For a formal test, estimate both models and compare:

from panelbox.models.count import PoissonFixedEffects, FixedEffectsNegativeBinomial

pois = PoissonFixedEffects(data, ...).fit()
nb = FixedEffectsNegativeBinomial(data, ...).fit()
# If NB dispersion parameter is significant → use NB

Zero-inflated vs standard count models — when to use which?

Model	Use when
Standard Poisson/NB	Zeros arise from the same process as positive counts
Zero-Inflated	Zeros come from two processes: "structural zeros" (never events) + sampling zeros

Example: patent counts — some firms never innovate (structural zeros) while others innovate but happen to have zero patents in a given year (sampling zeros).

from panelbox.models.count import ZeroInflatedPoisson

zip_model = ZeroInflatedPoisson(data, dep_var="patents",
                                 exog_vars=["rd_spending", "size"])
result = zip_model.fit()

Multinomial / Discrete Choice¶

IIA assumption — how do I test it?

The Independence of Irrelevant Alternatives (IIA) assumption in multinomial logit can be tested using:

Hausman-McFadden test: estimate model with and without one alternative
Small-Hsiao test: split sample and compare estimates

If IIA is rejected, consider:

Nested logit (groups correlated alternatives)
Mixed logit (random coefficients)
Conditional logit with alternative-specific variables

Fixed Effects logit drops groups — why?

FE logit uses conditional maximum likelihood, which requires within-group variation in the dependent variable. Groups where the outcome never changes (always 0 or always 1) provide no information and are dropped.

This is expected behavior, not an error. If many groups are dropped, consider:

Using Random Effects logit instead
Checking if your sample has sufficient variation
Using a longer time span

from panelbox.models.discrete import FixedEffectsLogit

fe_logit = FixedEffectsLogit(data, dep_var="y", exog_vars=["x1", "x2"])
result = fe_logit.fit()
# Check how many groups were used vs dropped

Performance Tips¶

My estimation is slow. How can I speed it up?

General tips:

Bottleneck	Solution
Too many GMM instruments	Use `collapse=True`, limit `max_lags`
Two-step → CUE-GMM	Use two-step for exploration, CUE for final results only
Bootstrap	Reduce `n_boot` (499 is often sufficient), or use asymptotic
Large N spatial model	Use sparse weight matrices
Heckman MLE	Reduce `quadrature_points` to 10 (from default 15)
FE multinomial logit	Use RE if J > 4 or T > 10

Workflow recommendation: Use fast methods (two-step, asymptotic, OLS) for exploration. Switch to robust methods (CUE, bootstrap, GMM) for final results.

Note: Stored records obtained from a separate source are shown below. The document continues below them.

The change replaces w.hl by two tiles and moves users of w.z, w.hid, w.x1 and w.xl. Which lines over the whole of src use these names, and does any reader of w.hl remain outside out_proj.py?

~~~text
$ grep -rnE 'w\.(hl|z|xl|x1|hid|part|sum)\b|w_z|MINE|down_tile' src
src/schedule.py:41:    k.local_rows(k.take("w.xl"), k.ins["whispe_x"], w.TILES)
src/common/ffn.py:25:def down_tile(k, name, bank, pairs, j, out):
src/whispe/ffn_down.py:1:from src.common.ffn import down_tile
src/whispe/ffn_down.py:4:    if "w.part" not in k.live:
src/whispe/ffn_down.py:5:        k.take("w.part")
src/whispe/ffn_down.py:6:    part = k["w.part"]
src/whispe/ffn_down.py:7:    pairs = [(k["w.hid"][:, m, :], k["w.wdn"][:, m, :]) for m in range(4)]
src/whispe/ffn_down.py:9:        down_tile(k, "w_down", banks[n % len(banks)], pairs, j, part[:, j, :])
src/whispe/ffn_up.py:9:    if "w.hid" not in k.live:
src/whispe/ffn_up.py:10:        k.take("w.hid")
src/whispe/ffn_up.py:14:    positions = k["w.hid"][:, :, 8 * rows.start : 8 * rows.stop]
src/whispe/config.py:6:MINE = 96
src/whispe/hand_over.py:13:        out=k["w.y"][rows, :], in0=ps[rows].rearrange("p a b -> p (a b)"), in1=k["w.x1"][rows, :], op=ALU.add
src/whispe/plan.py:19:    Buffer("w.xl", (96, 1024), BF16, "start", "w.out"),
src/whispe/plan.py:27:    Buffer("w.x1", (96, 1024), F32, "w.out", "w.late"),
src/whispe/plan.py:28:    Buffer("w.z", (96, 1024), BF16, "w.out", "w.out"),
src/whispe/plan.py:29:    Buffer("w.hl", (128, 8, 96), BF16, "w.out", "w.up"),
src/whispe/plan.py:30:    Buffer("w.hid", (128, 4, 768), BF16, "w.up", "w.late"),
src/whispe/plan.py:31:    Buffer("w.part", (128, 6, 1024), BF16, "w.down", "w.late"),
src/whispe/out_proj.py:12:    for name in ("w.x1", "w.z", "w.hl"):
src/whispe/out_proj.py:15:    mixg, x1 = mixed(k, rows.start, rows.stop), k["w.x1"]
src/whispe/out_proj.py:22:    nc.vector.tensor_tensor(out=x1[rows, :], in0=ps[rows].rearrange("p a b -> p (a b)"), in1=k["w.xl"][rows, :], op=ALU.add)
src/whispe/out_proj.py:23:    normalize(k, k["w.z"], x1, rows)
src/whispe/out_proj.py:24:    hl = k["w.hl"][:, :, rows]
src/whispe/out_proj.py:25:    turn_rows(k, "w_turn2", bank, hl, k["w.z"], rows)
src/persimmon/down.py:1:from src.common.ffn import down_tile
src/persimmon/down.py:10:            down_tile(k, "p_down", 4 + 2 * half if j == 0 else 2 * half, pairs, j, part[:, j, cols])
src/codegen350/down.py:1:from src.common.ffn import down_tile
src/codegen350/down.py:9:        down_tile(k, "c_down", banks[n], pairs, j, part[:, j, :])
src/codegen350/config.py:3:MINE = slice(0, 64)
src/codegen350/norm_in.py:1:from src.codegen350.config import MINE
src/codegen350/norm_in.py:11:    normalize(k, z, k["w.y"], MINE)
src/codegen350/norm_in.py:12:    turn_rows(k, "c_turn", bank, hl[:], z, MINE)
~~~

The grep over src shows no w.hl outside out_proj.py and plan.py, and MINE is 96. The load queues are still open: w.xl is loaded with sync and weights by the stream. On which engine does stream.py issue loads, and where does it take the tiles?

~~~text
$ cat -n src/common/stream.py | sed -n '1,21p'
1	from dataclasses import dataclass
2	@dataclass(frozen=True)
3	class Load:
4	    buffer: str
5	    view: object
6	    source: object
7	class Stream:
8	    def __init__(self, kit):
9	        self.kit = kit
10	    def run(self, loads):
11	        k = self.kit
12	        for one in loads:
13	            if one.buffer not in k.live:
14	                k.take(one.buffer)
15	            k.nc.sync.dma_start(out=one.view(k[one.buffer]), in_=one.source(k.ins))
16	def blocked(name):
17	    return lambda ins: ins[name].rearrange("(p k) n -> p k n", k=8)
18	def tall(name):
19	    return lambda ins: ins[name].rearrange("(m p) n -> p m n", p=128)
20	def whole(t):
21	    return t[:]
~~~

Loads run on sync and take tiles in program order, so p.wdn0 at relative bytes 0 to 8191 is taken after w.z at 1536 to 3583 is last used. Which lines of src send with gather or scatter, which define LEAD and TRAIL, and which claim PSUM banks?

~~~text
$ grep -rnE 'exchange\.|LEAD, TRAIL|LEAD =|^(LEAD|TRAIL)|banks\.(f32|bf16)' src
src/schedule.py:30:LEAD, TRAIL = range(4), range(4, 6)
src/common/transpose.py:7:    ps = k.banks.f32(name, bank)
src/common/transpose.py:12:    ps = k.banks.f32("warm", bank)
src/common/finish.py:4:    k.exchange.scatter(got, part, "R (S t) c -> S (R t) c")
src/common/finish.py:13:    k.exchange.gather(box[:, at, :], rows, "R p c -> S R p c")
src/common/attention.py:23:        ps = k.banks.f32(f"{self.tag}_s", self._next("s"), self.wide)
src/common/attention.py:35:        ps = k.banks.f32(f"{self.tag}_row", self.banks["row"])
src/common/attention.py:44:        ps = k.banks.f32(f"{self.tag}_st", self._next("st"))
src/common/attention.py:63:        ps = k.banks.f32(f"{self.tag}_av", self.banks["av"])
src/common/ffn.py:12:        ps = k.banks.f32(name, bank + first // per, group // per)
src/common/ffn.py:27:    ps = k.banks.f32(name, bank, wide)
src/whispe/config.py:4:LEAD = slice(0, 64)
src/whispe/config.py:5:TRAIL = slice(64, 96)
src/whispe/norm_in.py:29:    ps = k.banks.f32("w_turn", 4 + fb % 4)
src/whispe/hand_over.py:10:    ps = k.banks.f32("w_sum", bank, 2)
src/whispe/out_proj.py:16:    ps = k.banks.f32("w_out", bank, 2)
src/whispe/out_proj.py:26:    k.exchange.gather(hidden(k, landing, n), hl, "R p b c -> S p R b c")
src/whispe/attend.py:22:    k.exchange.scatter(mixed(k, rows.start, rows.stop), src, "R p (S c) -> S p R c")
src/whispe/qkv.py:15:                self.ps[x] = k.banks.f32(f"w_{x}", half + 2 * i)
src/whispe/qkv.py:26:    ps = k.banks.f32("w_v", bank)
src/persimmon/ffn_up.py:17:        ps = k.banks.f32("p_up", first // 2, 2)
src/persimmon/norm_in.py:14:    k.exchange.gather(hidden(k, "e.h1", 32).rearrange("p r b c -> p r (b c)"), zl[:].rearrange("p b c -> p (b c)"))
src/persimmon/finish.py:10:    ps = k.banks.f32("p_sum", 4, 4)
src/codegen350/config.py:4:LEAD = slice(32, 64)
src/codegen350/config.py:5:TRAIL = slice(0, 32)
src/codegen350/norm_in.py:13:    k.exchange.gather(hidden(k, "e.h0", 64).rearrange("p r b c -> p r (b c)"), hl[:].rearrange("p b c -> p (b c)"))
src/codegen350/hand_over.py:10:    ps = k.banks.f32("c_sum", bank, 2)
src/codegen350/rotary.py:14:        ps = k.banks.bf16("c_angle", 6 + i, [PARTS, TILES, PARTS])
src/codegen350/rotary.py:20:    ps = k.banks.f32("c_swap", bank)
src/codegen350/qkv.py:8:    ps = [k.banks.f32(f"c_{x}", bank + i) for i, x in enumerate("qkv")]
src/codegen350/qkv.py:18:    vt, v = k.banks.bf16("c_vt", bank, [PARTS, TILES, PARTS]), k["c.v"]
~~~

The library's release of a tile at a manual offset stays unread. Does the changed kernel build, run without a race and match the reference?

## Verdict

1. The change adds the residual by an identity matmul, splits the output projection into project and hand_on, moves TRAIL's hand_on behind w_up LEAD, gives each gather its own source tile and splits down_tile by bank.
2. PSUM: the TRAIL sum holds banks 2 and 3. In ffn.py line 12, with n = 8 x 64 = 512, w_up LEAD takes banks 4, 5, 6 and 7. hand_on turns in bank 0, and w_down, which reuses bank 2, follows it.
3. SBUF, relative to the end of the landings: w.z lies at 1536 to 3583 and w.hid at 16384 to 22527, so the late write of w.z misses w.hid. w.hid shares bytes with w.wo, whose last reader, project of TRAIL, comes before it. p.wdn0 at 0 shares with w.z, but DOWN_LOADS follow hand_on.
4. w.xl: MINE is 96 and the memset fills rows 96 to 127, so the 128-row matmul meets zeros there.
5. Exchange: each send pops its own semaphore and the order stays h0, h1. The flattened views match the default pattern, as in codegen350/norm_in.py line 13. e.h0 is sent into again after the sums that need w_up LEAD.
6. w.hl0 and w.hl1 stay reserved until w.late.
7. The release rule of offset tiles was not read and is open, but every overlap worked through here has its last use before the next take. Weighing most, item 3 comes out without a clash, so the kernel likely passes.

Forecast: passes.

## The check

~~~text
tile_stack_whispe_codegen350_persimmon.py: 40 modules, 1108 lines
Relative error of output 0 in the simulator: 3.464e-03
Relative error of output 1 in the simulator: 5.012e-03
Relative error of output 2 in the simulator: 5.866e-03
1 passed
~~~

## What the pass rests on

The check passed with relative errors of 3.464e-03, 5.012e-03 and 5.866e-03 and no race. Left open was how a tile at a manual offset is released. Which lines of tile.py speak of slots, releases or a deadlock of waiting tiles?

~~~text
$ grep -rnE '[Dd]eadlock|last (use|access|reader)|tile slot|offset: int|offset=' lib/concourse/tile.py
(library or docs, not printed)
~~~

Memory issues with large panels. What can I do?

Reduce bootstrap replications: n_boot=499 instead of 1999
Use sparse weight matrices for spatial models: W.to_sparse()
Process by variable instead of all at once (e.g., IRFs one impulse at a time)
Subset your data for initial exploration, then run on full data for final results

Heckman MLE is very slow. Are there alternatives?

Reduce quadrature points (biggest speedup):

result = heckman.fit(method="mle", quadrature_points=10)  # Default: 15

Use two-step as starting values:

result_2step = heckman.fit(method="two_step")
result_mle = heckman.fit(
    method="mle",
    starting_values=result_2step.params,
    quadrature_points=10
)

Just use two-step — efficiency loss is small for most applications:
```
result = heckman.fit(method="two_step")
```

Approximate timings (N=1000, T=5): two-step ~5s, MLE (10 pts) ~30s, MLE (15 pts) ~60s.